Chapter 10
MAGGIE EMERGED FROM GEORGES ’ S office and remembered it was Friday: market day. In the square, competing stallholders were shouting at locals like town criers, offering glistening piles of vegetables, bottles of olive oil, large hunks of cheese and jars of lavender-infused honey. Shoppers in headscarves pulled their wheely trolleys over the cobbles while sparrows overhead watched all this activity from their nests in the church tower.
She glanced longingly at the boulangerie before heading towards the village fountain to sit on its wall. First job: call Mungo. Second job: buy a restorative croissant, and possibly a pain au raisin, depending on how the conversation went.
She pressed the green button and lifted her phone to her ear, eyes closed in anticipation.
‘Mungo?’ she asked, at a muffled noise from the other end.

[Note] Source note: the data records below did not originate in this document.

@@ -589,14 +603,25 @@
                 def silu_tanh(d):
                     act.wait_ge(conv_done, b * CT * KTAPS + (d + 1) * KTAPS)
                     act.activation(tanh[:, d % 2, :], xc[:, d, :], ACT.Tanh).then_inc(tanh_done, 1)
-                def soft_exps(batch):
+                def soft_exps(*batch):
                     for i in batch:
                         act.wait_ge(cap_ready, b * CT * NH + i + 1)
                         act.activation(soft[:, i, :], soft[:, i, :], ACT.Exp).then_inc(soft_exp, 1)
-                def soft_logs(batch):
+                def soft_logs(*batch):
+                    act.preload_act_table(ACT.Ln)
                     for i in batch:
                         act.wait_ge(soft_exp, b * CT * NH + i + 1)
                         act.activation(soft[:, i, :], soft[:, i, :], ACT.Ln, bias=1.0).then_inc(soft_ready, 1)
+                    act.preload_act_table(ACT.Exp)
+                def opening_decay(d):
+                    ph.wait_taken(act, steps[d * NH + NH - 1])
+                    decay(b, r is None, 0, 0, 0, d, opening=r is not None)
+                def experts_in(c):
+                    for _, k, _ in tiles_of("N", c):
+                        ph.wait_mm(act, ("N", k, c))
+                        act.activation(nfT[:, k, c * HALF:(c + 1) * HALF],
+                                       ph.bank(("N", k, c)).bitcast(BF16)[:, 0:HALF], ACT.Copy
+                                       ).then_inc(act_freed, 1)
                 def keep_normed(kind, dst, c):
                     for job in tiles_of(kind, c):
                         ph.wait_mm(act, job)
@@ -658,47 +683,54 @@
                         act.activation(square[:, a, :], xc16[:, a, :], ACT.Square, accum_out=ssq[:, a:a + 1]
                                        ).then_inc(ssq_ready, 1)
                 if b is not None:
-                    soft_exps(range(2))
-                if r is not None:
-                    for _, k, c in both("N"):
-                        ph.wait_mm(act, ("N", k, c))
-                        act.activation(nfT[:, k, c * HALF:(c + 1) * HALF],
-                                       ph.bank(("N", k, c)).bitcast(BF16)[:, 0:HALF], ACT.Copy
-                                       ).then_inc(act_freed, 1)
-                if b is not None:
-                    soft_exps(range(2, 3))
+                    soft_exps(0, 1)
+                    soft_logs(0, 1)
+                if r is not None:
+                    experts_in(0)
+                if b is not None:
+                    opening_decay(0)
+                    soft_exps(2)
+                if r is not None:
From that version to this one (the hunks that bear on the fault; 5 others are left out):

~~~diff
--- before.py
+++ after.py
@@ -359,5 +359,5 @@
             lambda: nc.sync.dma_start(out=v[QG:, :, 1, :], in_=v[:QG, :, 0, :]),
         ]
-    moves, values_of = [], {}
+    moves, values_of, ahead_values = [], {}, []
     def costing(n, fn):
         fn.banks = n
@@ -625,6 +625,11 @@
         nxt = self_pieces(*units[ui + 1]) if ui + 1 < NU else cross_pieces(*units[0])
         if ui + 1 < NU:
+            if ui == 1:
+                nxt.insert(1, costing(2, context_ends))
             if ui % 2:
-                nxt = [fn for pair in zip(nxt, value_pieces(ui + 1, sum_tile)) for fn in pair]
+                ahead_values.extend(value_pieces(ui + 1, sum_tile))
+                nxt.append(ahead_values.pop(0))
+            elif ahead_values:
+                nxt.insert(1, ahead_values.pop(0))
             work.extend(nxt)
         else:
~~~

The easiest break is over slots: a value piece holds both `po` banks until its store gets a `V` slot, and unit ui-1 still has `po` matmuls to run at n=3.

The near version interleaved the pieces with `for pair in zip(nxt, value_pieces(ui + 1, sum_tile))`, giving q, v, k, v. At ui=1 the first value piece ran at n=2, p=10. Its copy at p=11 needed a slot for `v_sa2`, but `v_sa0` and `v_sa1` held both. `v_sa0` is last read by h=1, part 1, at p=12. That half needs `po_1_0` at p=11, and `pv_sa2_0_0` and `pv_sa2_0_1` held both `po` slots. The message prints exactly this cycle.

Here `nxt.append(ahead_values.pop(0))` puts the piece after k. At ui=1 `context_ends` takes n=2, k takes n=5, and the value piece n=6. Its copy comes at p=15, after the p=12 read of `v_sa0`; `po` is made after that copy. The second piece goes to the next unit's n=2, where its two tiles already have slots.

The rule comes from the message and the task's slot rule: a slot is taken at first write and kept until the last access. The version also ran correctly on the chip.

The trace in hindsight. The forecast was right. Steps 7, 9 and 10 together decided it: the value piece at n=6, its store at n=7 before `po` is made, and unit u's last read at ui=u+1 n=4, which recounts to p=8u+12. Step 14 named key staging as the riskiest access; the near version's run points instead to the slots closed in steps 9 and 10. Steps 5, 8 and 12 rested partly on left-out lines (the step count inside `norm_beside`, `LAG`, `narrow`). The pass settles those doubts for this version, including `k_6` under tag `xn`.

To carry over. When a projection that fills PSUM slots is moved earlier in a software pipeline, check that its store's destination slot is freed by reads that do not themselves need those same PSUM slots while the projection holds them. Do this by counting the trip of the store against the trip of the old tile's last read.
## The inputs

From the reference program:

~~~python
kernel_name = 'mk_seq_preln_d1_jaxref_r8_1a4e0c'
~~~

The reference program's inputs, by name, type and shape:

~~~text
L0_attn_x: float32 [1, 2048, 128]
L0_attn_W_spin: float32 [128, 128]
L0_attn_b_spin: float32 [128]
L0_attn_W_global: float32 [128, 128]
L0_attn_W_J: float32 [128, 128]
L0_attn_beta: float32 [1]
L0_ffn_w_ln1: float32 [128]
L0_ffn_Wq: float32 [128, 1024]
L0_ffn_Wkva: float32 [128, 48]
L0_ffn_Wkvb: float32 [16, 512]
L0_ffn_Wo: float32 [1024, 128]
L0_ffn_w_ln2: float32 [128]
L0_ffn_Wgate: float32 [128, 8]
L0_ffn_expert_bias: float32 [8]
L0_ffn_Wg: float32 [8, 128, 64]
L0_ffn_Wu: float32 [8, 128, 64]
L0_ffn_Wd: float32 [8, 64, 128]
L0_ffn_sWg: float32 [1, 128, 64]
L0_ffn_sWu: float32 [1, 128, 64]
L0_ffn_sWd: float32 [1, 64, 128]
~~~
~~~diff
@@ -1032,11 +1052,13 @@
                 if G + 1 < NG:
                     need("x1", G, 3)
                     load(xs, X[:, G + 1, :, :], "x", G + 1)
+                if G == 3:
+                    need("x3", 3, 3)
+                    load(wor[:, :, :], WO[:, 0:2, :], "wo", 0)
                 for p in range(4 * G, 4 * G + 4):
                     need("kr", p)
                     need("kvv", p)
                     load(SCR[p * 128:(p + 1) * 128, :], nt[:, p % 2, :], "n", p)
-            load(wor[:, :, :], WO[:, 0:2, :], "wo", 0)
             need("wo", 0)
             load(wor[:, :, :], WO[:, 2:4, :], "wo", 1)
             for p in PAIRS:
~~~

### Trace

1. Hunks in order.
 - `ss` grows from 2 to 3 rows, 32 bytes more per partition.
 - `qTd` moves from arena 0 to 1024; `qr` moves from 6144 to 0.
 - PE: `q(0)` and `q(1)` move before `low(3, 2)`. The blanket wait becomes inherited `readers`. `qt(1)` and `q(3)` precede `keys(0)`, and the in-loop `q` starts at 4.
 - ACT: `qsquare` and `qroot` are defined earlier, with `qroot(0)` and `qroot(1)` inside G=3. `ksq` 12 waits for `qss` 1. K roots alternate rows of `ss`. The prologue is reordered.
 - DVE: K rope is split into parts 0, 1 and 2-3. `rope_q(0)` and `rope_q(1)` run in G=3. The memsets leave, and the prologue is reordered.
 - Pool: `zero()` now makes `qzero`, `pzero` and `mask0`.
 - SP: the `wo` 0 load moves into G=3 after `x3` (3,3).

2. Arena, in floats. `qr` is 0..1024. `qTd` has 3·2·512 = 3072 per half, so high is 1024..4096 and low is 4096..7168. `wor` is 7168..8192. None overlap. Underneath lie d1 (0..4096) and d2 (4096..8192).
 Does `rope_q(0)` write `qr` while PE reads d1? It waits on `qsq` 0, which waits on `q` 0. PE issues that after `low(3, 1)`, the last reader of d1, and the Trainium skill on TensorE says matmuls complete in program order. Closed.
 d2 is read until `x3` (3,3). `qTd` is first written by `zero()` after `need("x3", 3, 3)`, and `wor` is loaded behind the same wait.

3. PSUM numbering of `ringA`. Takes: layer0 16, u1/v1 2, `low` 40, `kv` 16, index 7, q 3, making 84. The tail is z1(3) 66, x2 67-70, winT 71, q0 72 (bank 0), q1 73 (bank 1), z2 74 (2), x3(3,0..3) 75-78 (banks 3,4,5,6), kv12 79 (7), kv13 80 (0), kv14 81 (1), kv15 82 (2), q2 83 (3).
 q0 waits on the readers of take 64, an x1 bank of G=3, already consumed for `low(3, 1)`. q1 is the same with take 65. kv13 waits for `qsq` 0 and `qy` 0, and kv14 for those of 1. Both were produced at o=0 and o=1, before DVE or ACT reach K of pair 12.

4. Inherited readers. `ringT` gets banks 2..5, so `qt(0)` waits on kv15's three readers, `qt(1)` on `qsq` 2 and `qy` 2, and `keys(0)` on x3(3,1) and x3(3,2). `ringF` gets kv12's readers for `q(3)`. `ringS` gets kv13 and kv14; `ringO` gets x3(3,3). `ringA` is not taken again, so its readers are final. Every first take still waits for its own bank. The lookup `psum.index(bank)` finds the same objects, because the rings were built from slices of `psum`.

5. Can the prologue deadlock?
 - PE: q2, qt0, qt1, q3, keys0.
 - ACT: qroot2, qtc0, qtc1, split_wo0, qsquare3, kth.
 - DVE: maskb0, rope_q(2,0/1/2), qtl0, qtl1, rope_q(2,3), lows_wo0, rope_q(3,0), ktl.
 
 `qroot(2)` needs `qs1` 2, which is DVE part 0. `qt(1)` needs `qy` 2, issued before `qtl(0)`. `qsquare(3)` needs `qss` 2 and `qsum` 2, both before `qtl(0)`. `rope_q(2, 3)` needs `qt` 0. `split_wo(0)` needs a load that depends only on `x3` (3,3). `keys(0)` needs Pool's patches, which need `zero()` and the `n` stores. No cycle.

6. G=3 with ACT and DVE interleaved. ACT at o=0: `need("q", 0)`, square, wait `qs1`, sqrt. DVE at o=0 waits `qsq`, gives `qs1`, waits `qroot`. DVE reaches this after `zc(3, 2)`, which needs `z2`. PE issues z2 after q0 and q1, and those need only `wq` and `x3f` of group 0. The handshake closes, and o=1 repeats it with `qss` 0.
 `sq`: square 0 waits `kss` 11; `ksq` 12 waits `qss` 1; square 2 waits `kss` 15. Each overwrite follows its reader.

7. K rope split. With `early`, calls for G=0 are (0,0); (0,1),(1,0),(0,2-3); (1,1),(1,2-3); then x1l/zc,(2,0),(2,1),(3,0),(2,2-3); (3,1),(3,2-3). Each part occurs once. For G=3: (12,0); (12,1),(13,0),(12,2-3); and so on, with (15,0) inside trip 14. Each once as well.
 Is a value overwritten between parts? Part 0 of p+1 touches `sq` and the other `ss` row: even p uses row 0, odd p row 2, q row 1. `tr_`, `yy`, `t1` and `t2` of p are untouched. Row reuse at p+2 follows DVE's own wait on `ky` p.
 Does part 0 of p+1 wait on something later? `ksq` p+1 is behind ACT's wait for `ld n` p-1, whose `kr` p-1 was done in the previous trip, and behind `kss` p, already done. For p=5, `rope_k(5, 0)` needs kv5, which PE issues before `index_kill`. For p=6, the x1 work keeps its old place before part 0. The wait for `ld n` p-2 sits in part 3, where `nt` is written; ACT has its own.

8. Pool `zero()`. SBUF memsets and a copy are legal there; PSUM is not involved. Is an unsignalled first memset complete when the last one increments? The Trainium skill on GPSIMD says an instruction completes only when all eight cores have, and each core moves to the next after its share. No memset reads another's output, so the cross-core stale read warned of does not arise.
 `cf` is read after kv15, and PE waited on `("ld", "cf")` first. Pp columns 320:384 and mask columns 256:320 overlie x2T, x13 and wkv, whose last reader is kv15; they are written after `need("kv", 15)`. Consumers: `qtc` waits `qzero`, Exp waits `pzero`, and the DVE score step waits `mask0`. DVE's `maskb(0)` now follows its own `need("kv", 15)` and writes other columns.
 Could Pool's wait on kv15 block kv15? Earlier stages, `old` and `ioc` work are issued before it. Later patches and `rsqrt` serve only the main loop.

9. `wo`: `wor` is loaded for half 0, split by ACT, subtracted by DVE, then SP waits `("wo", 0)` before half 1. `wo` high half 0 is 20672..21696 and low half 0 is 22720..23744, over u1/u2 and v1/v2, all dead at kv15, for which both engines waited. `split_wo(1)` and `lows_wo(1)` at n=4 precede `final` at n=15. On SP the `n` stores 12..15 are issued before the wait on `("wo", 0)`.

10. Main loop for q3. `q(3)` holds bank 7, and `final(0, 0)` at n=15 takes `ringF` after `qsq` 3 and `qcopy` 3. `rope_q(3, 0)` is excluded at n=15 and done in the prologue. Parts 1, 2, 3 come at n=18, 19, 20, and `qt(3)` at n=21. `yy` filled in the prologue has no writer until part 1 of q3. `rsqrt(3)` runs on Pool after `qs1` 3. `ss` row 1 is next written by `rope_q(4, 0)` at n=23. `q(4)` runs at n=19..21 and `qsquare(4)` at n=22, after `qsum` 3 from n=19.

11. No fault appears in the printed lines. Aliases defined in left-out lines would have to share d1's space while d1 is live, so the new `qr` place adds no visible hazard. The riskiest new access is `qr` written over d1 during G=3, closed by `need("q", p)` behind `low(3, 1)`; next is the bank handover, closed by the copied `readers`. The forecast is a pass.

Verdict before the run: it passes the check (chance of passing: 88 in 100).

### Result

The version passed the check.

‘Hiya, darling, it’s not a great moment. Can I call you back in a bit?’
‘You in the office?’
‘No, in the car, en route to see a house in Drayton Gardens but the traff—Oh, for goodness’ sake!’
‘What?’
‘Not you. This pillock in front of me. Sorry, darling. You all right? What’s up?’
Maggie stared at the coins underwater, glinting in the morning sun from the bottom of the fountain. ‘What it is … is, well, I’ve told Georges to put the hotel on the market.’
‘Terrific.’
‘But I want to stay he—’
‘And I think I might have found a photographer for the place.’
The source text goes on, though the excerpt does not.